Here are 20 areas of potential danger—divided into two groups—that should be considered when working on molds and components:

Unsafe Shop Environment Factors
•No adequate overhead hoist above benches.
•Poor mold-moving equipment, practices, and training.
•Dimly lit bench work area.
•Greasy, grimy (slippery) floors and poor housekeeping practices.
•Tripping hazards like air/hydraulic/water hoses and electrical cords on the floor.
•Poor general shop layout with benches inadequate in size and number and too close together to work safely among them.
•No designated, clearly marked, and monitored aisles or walkways.
•Molds in transition stored or scattered randomly around the shop, close to traffic areas.
•General disorganization and lack of proper maintenance and care with community tools.
•Lack of a formal safety program where employees are responsible for creating safe, specific repair practices that promote teamwork and job awareness  that keep “mold and man” safe and efficient.

Typical Unsafe Repair/Bench Practices
•Splitting molds incorrectly (this requires proper pry-bar techniques and/or the proper equipment).
•Not using “feet” or braces to support standing plates (getting too much in a hurry).
•Sliding mold plates around on rails (potential for the dreaded “domino” smash and crash).
•Using cleaning solvents and equipment unsafely (respiratory, eye, and burn issues).
•Not using mold straps.
•Using incorrect eyebolts/methods for laying molds over/flipping .
•Not having the right tools—or using them incorrectly.
•Using cheap tools.
•Not working as a team and sharing maintenance knowledge.
•Working carelessly, too quickly, or uninformed and not thinking the job through. (If this wrench that I am leaning on with all my might slips or breaks—what will my hand slam into?)

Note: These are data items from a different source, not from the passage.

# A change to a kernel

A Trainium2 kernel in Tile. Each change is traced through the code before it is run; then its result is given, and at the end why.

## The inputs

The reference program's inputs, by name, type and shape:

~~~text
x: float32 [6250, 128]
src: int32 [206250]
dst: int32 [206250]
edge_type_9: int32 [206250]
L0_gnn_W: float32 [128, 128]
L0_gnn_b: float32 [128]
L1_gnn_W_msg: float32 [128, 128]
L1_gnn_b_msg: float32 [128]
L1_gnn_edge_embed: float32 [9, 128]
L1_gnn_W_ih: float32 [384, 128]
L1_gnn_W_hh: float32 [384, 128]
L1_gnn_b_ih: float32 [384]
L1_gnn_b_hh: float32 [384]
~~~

These are only a glimpse of the issues that can cause injury in a mold-repair environment. Working safely with hand tools is all about using the right tool to overcoming resistance (installing, tightening, loosening, and removing). Skilled tradesmen have the ability to “read” and judge the correct amount of pressure needed before something slips or breaks, and they have the discipline to stop and rethink the procedure before taking unnecessary chances just to save a few minutes.

Running a clean, organized, professional, and safe shop requires a team effort that includes an awareness of unsafe practices and equipment that need to be eliminated, replaced, or improved, along with the accountability of all to identify and document safety issues. And then it takes action. Make 2012 the year you finally create and practice common safety sense. I promise it won’t hurt.